= History of Stonyhurst College =

Stonyhurst College as a school dates back to 1593 when its antecedent, the Jesuit College at St Omer, was founded in Flanders to educate English Catholics. The history of the present school buildings dates as far back as 1200 AD.

==Stonyhurst Hall==

The earliest deed concerning the "Stanihurst" dates from 1200 AD and can now be found in the Arundell Library in the college, whilst the earliest evidence of a building on the site is from 1372 when John de Bayley was licensed to have an oratory there; the archway in the Bayley Room, within the 'Blind Tower', is believed to date from the fourteenth century, and may well be the only remnant of that earlier building. The oldest portion of the extant buildings however, the Shireburn Mansion (Stonyhurst Hall), was founded by the Roman Catholic, Richard Shireburn, a descendant of the Bayley family, whose son attended the College at St Omer. He built the gatehouse and open cupolas (known as "the towers") on top of an older settlement dating from 1592. The design of the gatehouse incorporates four of the classical orders (Doric, Ionic, Corinthian and Composite). Three similar designs appear on the buildings of Merton and Wadham College in Oxford, though those at Stonyhurs antedates them all by more than a decade. In places the exterior walls of this part of the building are as much as 6 feet thick.

In 1648, during the English Civil War, Oliver Cromwell's army encamped near the hall on their way to the Battle of Preston. Cromwell spent the night at Stonyhurst and is reputed to have slept on a table, in the middle of the Great Hall, in full armour. He is said to have preferred this option to a bed because of fear of assassination and mistrust of his Catholic, royalist hosts. He was quoted as saying it was "the best half house" he had seen (the Hall was at that time still unfinished).
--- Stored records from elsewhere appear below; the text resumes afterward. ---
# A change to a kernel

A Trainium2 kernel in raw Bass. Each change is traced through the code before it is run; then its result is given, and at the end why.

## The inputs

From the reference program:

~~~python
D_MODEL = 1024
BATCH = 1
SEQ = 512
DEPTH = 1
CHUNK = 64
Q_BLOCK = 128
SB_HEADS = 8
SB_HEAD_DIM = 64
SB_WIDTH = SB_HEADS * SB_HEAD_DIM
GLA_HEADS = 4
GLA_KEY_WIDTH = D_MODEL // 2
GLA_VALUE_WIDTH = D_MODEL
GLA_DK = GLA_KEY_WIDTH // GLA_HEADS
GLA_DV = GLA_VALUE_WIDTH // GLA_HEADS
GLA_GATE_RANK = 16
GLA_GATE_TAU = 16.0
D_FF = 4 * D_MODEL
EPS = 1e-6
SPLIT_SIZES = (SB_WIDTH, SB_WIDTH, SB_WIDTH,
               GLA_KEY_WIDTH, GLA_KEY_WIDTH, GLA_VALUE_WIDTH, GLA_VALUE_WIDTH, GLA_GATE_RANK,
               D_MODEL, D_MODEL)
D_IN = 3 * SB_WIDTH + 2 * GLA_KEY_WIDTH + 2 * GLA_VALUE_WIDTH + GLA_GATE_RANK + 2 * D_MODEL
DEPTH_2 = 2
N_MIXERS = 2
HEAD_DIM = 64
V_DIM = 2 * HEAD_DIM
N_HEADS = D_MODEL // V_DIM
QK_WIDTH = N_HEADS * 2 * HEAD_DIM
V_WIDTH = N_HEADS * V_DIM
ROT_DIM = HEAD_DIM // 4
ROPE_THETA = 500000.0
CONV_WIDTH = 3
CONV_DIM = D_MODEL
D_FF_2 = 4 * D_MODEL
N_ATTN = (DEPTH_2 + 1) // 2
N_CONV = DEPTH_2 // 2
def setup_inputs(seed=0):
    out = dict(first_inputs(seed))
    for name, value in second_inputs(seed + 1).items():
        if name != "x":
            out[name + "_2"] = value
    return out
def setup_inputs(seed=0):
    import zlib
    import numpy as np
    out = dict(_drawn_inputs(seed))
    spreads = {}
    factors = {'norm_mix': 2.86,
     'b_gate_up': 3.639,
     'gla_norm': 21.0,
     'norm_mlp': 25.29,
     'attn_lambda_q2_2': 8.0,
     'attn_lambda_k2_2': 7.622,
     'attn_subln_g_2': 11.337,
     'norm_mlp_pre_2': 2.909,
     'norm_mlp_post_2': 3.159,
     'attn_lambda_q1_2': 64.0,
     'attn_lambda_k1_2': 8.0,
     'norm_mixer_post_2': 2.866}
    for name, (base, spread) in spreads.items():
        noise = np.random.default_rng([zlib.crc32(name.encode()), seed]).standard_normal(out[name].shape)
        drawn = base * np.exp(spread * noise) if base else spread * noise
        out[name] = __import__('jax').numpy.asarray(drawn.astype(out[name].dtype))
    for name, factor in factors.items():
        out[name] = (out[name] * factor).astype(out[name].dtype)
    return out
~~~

Richard Shireburn's successor and grandson, Sir Nicholas Shireburn, began an extensive building scheme to extend the "half house", and completed the great hall, gardens and avenue so that it could be a great manor house. Two ponds, each measuring 660 ft by 112 ft were constructed in 1696, along with the "causeway" between, today known as the Avenue. His son Richard was poisoned in the gardens in 1702, and with no male heir Nicholas ceased building. Upon his death in 1717, the buildings passed to his wife and then to their sole heir, Maria Shireburn, Duchess of Norfolk. The Duchess was married to Thomas Howard, 8th Duke of Norfolk, and lived at Arundel Castle in Sussex. Unoccupied, the buildings at Stonyhurst began to fall into disrepair.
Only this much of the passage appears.